There are many limitations to this experiment that may have changed the outcome of the results. The first one being that this study was only done on 3 people who were all healthy college students. It would be beneficial to run this experiment on people of all different ages and view the differences there. Gather more data is always better as well because it becomes better to make an inference about the population when you have more samples.
Another limitation is the surface that was used for walking. Since we were limited to a classroom, we had to improvise on the walking surface that was used. We used two narrow, pliable boards that got propped up when necessary. These boards were not completely stable, which meant that participants may have altered their normal gait patterns to stable themselves out. This could have lead to greater flexion recorded than what was expected.
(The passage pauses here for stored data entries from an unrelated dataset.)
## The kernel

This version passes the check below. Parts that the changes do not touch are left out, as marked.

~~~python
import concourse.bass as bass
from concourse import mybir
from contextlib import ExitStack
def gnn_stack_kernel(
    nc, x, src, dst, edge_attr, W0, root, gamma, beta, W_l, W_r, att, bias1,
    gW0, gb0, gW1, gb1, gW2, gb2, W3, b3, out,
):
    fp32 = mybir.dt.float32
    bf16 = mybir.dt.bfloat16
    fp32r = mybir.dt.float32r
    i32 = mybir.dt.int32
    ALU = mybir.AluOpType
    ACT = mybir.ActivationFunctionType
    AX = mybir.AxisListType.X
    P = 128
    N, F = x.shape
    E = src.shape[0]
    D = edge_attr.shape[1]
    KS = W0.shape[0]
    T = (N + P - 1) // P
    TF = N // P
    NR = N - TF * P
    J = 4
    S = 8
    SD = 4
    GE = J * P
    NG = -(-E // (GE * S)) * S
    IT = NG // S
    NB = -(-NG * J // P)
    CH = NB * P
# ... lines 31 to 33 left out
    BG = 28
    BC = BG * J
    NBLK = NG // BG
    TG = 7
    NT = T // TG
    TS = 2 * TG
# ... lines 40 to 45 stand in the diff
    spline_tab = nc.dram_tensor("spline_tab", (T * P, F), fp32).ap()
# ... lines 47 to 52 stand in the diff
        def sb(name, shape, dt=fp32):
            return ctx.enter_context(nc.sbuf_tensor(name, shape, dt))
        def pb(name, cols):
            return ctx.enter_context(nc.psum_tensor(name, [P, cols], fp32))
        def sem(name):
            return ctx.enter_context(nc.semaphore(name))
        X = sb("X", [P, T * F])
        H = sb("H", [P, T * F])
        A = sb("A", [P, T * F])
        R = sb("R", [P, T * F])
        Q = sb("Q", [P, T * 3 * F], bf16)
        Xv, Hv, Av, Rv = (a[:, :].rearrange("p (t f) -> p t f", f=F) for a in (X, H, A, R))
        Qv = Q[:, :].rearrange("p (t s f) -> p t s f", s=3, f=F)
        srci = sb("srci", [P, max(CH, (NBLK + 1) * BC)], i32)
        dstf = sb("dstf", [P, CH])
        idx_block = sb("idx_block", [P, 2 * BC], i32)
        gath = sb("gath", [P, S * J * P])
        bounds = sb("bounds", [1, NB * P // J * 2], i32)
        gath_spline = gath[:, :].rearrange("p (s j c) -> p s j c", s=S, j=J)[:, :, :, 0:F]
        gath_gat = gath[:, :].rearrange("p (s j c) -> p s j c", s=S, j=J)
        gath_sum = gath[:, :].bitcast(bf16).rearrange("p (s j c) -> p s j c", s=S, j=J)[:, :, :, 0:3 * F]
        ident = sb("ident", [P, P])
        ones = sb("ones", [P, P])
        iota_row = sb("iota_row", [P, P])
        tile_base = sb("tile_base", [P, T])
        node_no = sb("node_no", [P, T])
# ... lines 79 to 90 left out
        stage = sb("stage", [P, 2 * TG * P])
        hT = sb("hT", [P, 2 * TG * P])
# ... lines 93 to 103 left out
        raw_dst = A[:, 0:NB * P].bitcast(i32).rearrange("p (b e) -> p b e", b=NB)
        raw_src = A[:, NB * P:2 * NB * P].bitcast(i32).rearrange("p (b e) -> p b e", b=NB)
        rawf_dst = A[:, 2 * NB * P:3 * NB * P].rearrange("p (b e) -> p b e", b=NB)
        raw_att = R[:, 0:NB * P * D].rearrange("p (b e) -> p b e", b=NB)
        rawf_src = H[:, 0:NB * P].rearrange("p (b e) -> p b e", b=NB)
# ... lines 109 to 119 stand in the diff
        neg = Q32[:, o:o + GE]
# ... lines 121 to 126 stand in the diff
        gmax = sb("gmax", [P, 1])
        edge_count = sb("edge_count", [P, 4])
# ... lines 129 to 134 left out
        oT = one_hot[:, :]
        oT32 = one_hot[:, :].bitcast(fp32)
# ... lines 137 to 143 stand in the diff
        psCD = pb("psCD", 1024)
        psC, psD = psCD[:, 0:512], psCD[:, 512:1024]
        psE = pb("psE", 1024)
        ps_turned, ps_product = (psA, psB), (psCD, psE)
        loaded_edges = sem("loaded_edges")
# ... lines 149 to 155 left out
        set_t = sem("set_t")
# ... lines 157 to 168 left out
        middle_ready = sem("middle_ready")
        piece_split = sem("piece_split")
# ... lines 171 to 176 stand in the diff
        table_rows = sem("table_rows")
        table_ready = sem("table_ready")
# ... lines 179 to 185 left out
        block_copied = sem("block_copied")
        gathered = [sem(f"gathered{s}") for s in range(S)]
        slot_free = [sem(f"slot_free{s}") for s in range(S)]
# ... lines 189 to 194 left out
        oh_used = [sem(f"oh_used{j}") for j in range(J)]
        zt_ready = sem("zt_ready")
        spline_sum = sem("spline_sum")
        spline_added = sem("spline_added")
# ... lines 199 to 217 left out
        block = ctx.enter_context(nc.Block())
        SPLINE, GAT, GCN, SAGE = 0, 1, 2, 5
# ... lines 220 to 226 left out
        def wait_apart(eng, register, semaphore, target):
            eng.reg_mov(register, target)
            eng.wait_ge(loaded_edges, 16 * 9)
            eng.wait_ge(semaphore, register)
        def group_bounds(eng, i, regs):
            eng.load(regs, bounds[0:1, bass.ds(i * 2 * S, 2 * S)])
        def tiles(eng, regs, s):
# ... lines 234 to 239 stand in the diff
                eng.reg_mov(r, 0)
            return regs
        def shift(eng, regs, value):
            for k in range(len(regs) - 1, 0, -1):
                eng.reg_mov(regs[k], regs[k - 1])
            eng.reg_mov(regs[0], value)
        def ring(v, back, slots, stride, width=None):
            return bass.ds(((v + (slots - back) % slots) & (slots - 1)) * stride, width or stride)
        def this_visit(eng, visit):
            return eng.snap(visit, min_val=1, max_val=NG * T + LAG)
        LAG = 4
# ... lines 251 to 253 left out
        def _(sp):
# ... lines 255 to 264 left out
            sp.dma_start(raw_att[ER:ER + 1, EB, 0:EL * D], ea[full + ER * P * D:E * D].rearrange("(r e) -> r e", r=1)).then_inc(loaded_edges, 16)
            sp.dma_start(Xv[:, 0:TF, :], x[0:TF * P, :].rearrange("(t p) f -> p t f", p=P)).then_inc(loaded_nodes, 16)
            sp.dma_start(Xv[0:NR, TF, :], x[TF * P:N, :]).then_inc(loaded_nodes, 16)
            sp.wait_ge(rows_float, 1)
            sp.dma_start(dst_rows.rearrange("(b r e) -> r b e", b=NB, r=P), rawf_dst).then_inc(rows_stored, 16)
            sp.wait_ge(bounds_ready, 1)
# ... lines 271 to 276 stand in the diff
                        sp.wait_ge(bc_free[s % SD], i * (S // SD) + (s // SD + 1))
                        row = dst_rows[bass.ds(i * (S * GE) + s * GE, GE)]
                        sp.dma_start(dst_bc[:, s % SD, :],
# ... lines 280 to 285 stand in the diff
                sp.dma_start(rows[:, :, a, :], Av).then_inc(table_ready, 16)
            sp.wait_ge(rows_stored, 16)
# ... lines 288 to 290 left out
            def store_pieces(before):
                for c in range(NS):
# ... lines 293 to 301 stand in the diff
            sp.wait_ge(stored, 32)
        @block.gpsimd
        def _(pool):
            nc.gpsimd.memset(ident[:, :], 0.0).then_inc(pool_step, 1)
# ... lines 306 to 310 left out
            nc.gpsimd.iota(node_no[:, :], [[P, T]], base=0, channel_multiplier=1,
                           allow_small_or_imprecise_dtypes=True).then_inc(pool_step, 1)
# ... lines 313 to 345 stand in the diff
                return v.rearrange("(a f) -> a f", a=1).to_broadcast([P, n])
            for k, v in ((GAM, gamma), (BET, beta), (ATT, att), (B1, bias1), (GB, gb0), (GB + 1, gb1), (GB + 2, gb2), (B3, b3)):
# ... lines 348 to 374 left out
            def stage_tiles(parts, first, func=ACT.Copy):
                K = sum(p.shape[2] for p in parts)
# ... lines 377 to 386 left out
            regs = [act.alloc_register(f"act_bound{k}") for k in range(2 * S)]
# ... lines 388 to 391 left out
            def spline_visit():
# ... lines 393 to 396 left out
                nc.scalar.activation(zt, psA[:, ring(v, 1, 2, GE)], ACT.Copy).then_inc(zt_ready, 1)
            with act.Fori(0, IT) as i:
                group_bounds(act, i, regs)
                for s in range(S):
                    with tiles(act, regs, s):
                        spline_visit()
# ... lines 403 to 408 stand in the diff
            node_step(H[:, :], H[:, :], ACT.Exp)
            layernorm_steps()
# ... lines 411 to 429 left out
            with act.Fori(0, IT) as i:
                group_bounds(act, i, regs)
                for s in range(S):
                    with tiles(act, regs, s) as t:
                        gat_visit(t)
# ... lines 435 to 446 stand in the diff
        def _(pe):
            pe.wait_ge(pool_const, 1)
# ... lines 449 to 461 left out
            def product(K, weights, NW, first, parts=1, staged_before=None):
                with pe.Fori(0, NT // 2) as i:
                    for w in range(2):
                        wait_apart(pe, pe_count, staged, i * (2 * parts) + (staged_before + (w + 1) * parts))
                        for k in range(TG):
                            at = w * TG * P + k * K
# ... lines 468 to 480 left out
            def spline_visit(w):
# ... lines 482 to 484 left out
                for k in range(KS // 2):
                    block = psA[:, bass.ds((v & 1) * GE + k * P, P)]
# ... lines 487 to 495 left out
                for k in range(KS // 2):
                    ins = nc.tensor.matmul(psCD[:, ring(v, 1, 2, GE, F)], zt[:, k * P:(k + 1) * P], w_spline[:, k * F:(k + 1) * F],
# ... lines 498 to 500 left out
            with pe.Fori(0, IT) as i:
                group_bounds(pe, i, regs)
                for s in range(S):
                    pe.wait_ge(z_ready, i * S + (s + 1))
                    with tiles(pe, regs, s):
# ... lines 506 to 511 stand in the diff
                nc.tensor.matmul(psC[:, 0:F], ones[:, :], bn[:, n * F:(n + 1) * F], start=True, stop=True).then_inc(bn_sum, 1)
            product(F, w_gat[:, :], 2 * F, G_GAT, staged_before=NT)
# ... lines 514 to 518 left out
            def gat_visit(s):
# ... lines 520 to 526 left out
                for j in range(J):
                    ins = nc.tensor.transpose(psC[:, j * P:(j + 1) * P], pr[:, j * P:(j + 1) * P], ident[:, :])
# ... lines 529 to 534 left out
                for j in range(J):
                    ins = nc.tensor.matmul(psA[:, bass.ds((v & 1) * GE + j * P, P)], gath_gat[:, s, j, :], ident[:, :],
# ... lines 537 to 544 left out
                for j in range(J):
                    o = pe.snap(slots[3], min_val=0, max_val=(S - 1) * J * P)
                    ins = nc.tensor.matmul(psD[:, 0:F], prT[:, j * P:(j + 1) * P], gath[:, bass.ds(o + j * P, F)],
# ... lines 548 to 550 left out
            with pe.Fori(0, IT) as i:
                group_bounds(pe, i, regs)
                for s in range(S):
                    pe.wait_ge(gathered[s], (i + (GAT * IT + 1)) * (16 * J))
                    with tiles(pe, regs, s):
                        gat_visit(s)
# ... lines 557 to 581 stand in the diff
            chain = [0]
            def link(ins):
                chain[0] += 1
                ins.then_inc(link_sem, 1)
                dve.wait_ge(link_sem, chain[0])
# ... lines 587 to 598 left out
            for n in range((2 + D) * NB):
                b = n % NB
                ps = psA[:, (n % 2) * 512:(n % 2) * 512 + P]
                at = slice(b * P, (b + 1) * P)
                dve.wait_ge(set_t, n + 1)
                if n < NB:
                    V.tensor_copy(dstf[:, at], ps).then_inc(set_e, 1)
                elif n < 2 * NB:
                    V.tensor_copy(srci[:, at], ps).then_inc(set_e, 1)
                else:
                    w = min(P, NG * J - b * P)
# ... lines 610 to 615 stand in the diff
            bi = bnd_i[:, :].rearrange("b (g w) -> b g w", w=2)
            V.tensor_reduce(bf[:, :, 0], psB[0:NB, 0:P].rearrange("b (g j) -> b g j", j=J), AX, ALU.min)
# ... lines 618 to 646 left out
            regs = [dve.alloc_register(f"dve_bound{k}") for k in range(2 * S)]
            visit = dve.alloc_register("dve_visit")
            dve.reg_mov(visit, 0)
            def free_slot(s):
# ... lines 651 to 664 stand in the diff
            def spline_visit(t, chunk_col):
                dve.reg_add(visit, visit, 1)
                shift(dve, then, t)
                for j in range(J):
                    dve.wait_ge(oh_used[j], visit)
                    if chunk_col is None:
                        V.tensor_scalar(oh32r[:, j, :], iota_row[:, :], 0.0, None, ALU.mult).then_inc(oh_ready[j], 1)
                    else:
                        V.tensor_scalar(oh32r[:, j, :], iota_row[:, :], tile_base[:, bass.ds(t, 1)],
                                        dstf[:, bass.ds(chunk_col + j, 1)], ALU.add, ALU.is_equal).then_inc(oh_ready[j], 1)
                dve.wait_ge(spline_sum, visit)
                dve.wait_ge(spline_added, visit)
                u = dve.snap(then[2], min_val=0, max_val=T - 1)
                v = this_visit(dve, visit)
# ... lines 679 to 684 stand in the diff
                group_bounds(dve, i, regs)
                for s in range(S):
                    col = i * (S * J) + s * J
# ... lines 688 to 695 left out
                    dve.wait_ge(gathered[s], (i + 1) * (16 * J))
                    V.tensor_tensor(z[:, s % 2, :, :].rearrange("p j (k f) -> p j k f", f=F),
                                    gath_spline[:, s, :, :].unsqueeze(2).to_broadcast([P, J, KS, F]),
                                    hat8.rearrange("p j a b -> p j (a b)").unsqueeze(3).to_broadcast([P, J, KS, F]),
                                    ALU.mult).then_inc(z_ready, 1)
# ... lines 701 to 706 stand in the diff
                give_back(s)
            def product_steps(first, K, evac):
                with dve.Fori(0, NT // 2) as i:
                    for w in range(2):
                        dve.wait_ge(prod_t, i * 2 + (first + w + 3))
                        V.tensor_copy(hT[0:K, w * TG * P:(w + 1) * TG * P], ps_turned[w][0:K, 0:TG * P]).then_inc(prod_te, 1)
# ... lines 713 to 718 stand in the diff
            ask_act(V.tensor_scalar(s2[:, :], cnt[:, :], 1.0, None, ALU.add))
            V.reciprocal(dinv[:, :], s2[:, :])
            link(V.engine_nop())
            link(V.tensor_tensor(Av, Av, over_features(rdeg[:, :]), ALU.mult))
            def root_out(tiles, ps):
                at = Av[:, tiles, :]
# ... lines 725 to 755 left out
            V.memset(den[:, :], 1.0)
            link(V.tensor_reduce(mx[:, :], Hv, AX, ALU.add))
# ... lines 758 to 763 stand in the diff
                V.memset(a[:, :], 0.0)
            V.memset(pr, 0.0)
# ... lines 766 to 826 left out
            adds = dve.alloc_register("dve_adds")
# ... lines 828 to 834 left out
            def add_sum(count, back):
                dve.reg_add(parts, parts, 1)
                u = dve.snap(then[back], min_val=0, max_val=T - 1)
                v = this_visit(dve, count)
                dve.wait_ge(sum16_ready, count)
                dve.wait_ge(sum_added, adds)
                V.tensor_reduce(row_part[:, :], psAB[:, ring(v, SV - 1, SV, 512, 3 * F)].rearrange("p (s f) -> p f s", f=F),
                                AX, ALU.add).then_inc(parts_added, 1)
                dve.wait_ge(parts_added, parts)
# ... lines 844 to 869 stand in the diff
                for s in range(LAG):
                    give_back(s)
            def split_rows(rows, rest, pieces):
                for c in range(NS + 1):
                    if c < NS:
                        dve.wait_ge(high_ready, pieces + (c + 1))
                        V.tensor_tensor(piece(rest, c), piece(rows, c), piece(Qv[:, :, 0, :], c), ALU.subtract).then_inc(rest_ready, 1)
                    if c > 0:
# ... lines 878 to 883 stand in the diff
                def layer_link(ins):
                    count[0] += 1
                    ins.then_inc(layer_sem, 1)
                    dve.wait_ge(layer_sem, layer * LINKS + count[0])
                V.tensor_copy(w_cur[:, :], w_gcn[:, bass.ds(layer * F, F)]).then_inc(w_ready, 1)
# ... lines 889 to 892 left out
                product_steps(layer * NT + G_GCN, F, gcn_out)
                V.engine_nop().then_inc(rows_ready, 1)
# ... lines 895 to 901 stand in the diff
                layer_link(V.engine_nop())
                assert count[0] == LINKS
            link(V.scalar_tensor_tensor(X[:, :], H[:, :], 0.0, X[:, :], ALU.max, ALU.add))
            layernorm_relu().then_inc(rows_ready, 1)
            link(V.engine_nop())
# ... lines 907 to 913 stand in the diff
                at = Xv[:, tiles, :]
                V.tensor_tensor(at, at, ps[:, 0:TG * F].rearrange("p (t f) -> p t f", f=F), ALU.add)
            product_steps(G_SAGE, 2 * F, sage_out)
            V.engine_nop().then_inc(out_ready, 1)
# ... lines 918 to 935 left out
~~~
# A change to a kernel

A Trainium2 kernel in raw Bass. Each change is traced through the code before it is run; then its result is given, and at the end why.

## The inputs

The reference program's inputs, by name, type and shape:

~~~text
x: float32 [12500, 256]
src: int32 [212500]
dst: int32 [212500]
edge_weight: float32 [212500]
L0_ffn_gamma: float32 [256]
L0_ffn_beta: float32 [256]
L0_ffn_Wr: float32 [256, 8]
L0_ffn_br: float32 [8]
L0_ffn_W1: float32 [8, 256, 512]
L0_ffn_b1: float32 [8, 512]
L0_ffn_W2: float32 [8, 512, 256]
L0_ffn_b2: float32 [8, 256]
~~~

Although we found no significant difference in this study, there are a bunch of real life applications for using these kinematics. This data could be used to to develop targeted rehabilitation programs to minimize the aggravations of conditions irritated by walking on an inclined surface. Along with this, sloped surfaces could be used in preventative care to help people with injuries avoid further damage. A final use case would be in the development of lower limb prostheses to allow for effective sloped motion.
Whether it was found to be significant or note, it is important to note these changes when treating someone with knee or hamstring pain, or if you are caring for the elderly. Sloped surfaces are a part of everyday life and learning how to effectively use them could lead to increased biomechanical results.
Special thanks to: Megan Quan, Marie Soto, and Jonathan Nahass for running this experiment with me!